A new framework for global connectivity

EY-Parthenon teams are helping Rivada transform wireless connectivity, creating an open-access marketplace that democratizes capacity and fosters innovation.

Cloud computing has revolutionized how organizations approach the buying of computer power and storage. An open-access marketplace with dynamic pricing has the potential to help effect a similar transformation in wireless connectivity.
 

The ability to purchase affordable capacity during times and in locations where networks are currently underused will greatly benefit many businesses. That is especially true of enterprises using data-hungry IoT applications and machine-to-machine communications.
 

At the same time, ROAM allows operators to extend existing networks through shared infrastructure and to better utilize fallow capacity - positioning them for the next generation of wireless connectivity. 

Rivada’s vision is to enable permissionless innovation in the wireless space so that anyone, and not just the chosen few, can build a business using the wireless spectrum that is all around us.

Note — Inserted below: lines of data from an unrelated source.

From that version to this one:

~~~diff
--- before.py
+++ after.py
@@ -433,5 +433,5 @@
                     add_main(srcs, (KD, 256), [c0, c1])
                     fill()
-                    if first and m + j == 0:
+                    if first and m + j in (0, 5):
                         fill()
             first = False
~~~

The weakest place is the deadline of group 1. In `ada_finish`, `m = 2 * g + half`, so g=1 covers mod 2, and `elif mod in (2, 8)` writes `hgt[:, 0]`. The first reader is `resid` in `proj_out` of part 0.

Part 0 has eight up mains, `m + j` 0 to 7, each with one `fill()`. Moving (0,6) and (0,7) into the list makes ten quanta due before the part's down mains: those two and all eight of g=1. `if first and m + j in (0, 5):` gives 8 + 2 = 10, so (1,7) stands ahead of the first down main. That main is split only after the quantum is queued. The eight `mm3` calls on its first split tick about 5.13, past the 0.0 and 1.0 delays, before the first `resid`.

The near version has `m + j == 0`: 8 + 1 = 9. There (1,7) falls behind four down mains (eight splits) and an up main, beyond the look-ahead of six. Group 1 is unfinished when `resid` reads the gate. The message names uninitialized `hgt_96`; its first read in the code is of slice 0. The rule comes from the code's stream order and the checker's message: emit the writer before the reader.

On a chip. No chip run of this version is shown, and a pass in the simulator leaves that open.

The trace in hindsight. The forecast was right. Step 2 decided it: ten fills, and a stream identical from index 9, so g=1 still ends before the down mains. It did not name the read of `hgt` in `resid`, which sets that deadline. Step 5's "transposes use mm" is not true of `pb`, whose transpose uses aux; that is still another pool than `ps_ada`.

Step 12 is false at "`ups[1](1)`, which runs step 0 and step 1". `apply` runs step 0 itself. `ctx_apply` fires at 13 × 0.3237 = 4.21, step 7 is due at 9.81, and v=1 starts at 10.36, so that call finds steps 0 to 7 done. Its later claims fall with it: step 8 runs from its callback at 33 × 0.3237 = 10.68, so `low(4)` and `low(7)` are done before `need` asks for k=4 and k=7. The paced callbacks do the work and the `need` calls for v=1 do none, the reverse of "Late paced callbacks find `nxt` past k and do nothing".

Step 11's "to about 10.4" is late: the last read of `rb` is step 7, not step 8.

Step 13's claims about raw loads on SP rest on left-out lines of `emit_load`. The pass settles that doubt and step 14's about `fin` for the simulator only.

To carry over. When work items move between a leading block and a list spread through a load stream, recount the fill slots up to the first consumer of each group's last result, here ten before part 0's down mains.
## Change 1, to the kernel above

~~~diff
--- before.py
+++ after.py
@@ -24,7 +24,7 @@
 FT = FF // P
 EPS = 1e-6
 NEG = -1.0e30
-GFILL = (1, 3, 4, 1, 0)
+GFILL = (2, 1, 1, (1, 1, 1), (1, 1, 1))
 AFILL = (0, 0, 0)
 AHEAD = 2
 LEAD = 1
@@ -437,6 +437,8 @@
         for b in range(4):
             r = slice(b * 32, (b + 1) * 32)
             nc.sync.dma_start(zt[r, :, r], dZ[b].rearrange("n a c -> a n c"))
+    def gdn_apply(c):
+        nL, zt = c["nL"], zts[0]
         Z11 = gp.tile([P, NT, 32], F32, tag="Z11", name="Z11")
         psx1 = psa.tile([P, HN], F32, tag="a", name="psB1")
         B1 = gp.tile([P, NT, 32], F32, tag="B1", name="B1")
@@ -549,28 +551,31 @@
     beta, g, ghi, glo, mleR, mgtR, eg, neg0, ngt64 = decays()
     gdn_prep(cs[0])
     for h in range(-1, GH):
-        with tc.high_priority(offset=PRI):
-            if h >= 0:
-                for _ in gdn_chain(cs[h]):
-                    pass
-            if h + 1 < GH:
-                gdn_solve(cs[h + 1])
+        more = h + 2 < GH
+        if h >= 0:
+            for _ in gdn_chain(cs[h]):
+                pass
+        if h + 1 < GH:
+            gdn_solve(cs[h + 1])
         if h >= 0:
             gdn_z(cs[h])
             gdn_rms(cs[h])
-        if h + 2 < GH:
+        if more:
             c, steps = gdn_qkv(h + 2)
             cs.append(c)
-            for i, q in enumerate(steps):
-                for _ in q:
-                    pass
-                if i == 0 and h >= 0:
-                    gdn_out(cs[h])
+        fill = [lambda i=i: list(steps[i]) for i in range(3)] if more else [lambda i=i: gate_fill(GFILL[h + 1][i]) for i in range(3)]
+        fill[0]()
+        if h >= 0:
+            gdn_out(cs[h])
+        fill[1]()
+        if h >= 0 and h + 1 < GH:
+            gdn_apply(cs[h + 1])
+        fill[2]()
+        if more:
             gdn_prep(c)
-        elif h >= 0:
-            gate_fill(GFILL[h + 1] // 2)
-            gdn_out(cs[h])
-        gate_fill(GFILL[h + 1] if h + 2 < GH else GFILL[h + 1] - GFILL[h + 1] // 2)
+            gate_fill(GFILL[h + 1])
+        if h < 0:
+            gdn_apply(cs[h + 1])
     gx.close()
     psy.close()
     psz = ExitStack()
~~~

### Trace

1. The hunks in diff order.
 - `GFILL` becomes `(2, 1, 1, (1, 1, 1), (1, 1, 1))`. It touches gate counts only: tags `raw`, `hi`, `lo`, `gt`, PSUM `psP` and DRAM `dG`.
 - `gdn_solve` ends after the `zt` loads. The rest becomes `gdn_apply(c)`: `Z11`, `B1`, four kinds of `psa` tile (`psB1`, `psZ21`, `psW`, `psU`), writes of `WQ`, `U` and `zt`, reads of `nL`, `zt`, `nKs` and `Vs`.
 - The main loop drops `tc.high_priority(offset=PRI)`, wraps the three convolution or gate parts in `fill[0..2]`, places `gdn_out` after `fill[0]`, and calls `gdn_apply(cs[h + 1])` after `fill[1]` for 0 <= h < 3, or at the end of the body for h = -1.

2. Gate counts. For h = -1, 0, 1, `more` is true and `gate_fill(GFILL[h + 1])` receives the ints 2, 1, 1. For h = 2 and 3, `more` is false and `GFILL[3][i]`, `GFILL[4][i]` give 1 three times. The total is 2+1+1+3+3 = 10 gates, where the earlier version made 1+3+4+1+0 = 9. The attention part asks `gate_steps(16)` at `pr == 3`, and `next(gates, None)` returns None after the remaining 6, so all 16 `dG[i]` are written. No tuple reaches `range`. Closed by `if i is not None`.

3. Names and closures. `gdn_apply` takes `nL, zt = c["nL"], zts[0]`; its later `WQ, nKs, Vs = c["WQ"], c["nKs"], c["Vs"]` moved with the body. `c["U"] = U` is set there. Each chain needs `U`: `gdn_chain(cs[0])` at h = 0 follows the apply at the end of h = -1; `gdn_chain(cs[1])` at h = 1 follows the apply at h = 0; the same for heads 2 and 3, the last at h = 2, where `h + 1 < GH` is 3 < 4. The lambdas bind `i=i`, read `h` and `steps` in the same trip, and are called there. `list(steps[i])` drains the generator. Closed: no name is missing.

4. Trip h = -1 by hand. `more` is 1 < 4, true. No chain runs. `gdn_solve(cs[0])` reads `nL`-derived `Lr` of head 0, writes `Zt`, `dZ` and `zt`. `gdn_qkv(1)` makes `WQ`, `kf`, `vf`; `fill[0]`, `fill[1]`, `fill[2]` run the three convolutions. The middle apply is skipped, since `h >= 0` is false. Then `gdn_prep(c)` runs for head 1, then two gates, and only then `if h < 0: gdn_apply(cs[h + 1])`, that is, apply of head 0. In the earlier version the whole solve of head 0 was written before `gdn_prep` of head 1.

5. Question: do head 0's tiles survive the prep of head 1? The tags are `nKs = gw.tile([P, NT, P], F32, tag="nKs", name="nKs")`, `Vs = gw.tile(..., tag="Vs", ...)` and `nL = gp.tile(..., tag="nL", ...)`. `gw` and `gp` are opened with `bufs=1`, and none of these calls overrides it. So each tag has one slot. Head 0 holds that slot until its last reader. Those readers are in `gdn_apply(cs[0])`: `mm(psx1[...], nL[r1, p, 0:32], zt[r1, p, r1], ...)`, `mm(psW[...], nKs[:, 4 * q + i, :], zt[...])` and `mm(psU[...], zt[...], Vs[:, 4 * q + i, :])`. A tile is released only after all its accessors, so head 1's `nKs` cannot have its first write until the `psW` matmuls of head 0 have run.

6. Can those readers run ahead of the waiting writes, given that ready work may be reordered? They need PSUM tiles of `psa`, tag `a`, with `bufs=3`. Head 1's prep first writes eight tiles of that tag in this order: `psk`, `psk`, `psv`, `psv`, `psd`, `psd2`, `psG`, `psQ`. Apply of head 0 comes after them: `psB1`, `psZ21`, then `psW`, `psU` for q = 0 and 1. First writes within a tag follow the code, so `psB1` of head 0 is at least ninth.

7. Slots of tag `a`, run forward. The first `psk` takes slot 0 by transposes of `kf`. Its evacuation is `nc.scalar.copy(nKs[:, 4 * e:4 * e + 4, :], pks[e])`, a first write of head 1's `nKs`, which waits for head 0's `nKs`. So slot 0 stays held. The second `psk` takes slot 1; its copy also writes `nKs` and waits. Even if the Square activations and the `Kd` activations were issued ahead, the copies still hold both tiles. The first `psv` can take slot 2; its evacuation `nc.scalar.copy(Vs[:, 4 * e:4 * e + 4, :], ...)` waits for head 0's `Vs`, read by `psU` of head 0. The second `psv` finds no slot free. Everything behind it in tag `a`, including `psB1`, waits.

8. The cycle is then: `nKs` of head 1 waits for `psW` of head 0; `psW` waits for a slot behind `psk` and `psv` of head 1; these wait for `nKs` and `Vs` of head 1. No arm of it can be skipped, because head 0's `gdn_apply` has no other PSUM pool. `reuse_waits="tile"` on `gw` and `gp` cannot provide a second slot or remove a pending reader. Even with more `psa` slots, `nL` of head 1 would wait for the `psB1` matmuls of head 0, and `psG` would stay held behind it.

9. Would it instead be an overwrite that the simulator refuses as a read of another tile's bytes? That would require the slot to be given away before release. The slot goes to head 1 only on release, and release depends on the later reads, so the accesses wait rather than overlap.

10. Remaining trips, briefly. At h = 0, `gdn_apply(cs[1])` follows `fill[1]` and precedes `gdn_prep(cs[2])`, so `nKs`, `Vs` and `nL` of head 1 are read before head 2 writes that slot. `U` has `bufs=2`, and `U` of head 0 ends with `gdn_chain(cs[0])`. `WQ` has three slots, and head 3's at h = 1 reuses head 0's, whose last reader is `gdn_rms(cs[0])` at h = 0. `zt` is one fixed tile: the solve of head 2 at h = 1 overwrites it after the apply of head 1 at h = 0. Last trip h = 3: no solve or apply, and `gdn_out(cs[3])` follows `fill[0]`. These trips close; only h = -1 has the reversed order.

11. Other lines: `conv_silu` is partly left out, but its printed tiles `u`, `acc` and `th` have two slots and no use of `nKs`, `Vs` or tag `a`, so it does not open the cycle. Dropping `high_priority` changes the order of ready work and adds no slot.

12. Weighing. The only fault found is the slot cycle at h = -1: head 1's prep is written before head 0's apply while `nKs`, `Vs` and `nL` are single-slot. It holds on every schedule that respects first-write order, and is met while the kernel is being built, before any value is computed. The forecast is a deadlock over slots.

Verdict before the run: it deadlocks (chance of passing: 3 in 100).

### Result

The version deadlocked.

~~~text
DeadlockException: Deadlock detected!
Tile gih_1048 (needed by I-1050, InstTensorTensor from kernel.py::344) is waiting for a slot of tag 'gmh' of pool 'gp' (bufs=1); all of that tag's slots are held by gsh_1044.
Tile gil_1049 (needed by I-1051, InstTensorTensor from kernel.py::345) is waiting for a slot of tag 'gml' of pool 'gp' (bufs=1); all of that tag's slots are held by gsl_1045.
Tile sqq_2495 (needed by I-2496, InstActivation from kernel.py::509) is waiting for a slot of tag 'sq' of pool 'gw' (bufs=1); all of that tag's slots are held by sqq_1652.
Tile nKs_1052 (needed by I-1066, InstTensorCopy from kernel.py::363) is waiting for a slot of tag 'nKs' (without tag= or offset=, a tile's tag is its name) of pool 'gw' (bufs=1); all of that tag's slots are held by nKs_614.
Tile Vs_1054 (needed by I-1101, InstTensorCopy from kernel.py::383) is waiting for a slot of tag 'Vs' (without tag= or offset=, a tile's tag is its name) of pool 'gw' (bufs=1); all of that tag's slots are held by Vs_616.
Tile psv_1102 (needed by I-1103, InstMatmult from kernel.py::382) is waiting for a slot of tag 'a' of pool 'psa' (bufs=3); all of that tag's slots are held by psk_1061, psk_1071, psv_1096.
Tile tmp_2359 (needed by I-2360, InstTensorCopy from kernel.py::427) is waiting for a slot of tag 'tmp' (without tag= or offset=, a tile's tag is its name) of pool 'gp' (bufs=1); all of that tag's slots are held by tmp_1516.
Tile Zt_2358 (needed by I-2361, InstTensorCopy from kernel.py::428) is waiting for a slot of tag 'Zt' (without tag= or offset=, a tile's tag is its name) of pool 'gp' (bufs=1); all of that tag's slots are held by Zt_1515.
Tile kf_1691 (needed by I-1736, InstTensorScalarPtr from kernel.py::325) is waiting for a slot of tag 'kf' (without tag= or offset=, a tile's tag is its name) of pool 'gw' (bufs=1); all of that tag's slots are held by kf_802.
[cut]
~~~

The next generation of low Earth orbit (LEO) satellites will further democratize connectivity and help bridge the digital divide by providing coverage in areas that are uneconomic for terrestrial networks. As Fields says, “Cellular networks are inherently local. So, the combination of virtualized ROAM capacity with the glue provided by ubiquitous satellite capacity, allows wireless networks to become fully global.”

This includes Rivada’s Outernet, a ground-breaking network of 600 LEO satellites currently in development that will provide low latency, high security pole-to-pole coverage. The Outernet utilizes a unique configuration where the transmission is in space, never touching the internet or ground infrastructure, making it an especially secure network. This “orbital network” will cover every square inch on earth, Fields points out, filling in gaps in rural and underserved areas.

Ganley reflects that “Rivada’s vision is to enable permissionless innovation in the wireless space so that anyone, not just the chosen few, can build a business using the wireless spectrum that is all around us. I believe that this will unleash a wave of innovation that will drive prices down, increase capacity and open up new uses for spectrum that you and I probably can’t even imagine.”

With this platform, Rivada Networks and EY-Parthenon teams are reimagining wireless connectivity markets — helping transform network capacity from a static commodity to a dynamic, globally accessible resource.